Wilson Sewing Machine Co. v. Schnell

20 Minn. 40 | Minn. | 1873

By tKe Court.

Ripley, Ch. J.

There is no question, upon the face of the complaint, that the obligation of the Gron-wolds is to answer for a debt of 'Schnell’s, for which Schnell continues liable. The complaint states that it was given to induce plaintiff to part to Schnell with the consideration of the note. As he was and is liable thereon, the obligation of the Gronwolds is within the Statute of Frauds. Birkmyr v. Darnell, Salk. 27; 2 Smith Lea. Ca. 311; Forth v. Stanton, 1 Saunders, 311.

It was given upon a sufficient consideration but must not only be in writing, but must express the consideration. Gen. Stat.,p. 334, sec. 6. It is, briefly, a promise to. pay the plaintiff $500, if Schnell does not “ redeem ” a note for $500 in favor of plaintiff, dated April 20, and which expires Aug. 20. It is not necessary that the consideration should appear in express terms. It would undoubtedly be sufficient in any case, if the memorandum is so framed that any person of ordinary capacity must infer from the perusal of it, that such, and no other, was the consideration upon which the undertaking was given. Not that a mere conjecture, however *46plausible, would be sufficient to satisfy the statute, but there must be a well grounded inference, to be necessarily collected from the terms of the memorandum. Hawes vs. Armstrong, 1 Bingham, N. C. 761; see also Caballeno vs. Slater, 14 Com. Bench, 300.
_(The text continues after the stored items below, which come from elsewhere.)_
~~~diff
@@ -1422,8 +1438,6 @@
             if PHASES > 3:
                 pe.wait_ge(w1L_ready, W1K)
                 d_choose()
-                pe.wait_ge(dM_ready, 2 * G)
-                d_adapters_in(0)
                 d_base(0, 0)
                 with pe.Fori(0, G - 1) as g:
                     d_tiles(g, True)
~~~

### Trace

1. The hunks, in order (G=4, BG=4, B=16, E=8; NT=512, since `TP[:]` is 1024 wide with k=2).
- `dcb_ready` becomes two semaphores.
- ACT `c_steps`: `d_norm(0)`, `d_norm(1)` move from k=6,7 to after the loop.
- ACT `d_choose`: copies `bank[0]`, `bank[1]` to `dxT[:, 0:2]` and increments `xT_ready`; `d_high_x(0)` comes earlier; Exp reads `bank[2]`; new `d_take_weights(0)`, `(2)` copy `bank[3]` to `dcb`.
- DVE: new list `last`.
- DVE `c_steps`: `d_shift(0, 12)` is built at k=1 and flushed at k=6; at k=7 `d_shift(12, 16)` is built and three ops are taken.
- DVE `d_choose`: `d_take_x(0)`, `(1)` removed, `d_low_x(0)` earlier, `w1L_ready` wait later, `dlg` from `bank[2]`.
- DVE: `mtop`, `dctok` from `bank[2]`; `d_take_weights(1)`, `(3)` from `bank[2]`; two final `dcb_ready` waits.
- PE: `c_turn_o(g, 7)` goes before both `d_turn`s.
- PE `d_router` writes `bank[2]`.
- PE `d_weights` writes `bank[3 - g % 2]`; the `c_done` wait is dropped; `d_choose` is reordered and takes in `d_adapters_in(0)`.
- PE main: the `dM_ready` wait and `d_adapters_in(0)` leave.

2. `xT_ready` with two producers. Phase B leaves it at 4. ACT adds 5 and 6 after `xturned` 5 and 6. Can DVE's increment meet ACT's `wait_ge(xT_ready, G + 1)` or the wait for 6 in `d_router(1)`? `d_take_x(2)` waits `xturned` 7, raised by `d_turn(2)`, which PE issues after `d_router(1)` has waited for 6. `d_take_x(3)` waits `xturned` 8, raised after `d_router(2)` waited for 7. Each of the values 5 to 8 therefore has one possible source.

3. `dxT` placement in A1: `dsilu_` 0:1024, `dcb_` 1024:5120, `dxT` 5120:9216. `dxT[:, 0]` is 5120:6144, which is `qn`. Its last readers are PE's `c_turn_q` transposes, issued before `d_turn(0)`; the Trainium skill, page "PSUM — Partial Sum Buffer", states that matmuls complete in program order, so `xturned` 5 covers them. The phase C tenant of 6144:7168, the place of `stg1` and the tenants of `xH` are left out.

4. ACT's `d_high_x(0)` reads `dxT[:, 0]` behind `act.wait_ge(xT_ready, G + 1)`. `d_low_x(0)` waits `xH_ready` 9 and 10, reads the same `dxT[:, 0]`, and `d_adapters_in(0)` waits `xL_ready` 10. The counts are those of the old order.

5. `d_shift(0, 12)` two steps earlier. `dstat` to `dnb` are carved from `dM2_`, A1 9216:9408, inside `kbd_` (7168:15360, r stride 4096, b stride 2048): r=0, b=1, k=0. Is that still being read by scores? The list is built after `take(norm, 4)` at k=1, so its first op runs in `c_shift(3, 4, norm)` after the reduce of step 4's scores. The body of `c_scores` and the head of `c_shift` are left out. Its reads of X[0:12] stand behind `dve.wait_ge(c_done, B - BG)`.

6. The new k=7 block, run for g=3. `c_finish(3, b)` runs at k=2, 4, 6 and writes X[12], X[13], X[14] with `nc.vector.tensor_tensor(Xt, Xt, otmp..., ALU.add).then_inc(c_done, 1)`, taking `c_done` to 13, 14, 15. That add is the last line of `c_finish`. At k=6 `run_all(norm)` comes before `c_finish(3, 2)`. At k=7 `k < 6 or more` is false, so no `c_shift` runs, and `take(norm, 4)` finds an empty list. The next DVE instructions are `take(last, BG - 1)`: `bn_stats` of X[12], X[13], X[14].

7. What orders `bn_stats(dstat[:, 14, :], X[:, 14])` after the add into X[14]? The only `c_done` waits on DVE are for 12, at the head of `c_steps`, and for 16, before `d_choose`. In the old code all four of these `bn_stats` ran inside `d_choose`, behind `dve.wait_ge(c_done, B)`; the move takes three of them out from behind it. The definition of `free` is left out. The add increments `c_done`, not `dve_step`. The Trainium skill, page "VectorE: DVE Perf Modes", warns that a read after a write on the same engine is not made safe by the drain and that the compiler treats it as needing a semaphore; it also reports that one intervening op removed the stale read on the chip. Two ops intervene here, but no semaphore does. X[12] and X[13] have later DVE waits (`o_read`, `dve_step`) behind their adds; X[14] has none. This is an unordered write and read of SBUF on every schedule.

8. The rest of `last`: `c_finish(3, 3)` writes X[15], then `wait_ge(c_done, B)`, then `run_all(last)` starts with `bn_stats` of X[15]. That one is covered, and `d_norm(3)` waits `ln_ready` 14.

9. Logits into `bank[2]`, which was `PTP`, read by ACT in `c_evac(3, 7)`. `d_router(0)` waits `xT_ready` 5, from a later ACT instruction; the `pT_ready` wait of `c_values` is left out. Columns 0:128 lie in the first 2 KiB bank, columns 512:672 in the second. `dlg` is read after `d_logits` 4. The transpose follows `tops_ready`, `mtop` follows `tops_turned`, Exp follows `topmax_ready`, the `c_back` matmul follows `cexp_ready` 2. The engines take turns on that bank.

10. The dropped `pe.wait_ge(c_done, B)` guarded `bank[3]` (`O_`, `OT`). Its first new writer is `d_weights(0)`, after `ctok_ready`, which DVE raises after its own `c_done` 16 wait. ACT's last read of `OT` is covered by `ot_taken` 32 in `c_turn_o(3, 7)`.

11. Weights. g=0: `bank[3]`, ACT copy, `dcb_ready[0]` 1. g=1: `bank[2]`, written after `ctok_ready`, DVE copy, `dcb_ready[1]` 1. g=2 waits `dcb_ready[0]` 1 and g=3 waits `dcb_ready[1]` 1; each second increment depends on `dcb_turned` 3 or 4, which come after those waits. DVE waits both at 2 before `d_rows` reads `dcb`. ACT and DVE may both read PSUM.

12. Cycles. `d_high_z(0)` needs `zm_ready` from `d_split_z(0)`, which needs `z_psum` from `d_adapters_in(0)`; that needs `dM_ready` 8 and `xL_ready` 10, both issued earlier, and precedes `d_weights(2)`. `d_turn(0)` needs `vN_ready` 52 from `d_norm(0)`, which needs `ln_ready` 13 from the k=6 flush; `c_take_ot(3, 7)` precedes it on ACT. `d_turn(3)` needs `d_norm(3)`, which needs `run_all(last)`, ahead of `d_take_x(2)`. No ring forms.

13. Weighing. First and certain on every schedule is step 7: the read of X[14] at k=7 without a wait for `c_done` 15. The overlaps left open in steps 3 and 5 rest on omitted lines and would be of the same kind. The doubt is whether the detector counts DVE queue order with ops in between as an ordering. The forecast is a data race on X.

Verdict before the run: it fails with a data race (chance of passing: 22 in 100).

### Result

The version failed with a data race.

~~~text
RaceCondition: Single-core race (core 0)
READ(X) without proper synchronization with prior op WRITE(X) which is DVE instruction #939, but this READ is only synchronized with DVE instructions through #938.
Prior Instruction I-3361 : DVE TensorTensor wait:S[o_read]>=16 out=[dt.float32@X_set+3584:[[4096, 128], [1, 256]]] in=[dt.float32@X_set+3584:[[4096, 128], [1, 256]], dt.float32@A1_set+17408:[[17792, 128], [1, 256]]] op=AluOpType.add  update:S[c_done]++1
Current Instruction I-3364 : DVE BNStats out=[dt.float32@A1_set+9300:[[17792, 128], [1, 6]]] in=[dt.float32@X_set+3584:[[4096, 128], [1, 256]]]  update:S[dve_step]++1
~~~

Perhaps it would not be going too far to say that the obligation refers in terms to a note signed by Sehnell. Such seems to be the fair inference from the use of the word “ redeem.” Assuming this, however, the obligation, in itself, states no consideration for the Gronwolds’ promise. On the contrary, while it is undated, referring, as it does, to an existing note of Schnell’s, the just inference is that the note had been already given, and also, of course, that the consideration thereof was past at the time of the making of the promise sued upon, and such a consideration would not support it. Parol evidence, however, is admissible to show the circumstances under which the guaranty was given. Goldshede v. Swan, 1 Exchequer, 154.

It may be shown, therefore, by parol, that the obligation was executed and delivered at the same moment of time with the note to which it refers. That being so, we think the weight of authority is in favor of the proposition that the objection that the consideration is not stated, does not apply to a guaranty of anote, when the written promise of the debtor sets forth a consideration, and the guaranty refers to the original indebtedness and is made and delivered at the same time therewith. Nabb v. Koontz, 17 Md. 253 ; Church v. Brown, 21 N. Y. 315, per Comstock, Ch. J. We do not see how the last case is to be otherwise understood than as disapproving and virtually overruling Brewster v. Silence, 4 Seld. 207 ; Draper v. Snow, 20 N. Y. 30. Assuming, however, that the Gron-wolds’ promise does refer, in terms, to the note set out in the complaint, it nowhere appears that it was made and delivered *47at the same time therewith so as that both were one transaction. ' Schnell’s note is dated April 20, 1871. The complaint states that it was executed and delivered “ on or about April 20, 1871,” and that the defendants’ obligation was executed and delivered “ at the date last aforesaid.” The date last aforesaid is April 20, 1871. The complaint, therefore, does not even allege that the two papers were executed and delivered on the same day, much less simultaneously. It also states, indeed, that the defendants’ promise was made to induce plaintiff to part with' the consideration of the note, and as security therefor. The note, however, must (from the terms of the promise itself,) have been already in existence, and the word redeem” seems necessarily to imply that it was already in plaintiff’s possession. Although, therefore, the allegation quoted be held to imply that the consideration of the note had not yet been advanced, there is nothing in this circumstance to show that the execution and delivery of the two papers was one and the same transaction. Neither, in itself, then, nor as viewed in the light of the surrounding circumstances as expressly stated in or even as inferable from the complaint, is there anything from which a just inference can be drawn that the consideration of the note was that, and no other, upon which the undertaking of the Gronwolds was made.

The invalidity of the promise, under the statute, in not stating a consideration, is as apparent upon the face of the, complaint, as the fact that it is a promise to answer for Schnell’s default. It is as demurrable as it would have been if- it had set out a verbal promise stating a good consideration. Brown Stat. Frauds, sec. 508, 509, and cases cited ; Lawrence vs. Chase, 54 Maine, 196.

The order appealed from is affirmed.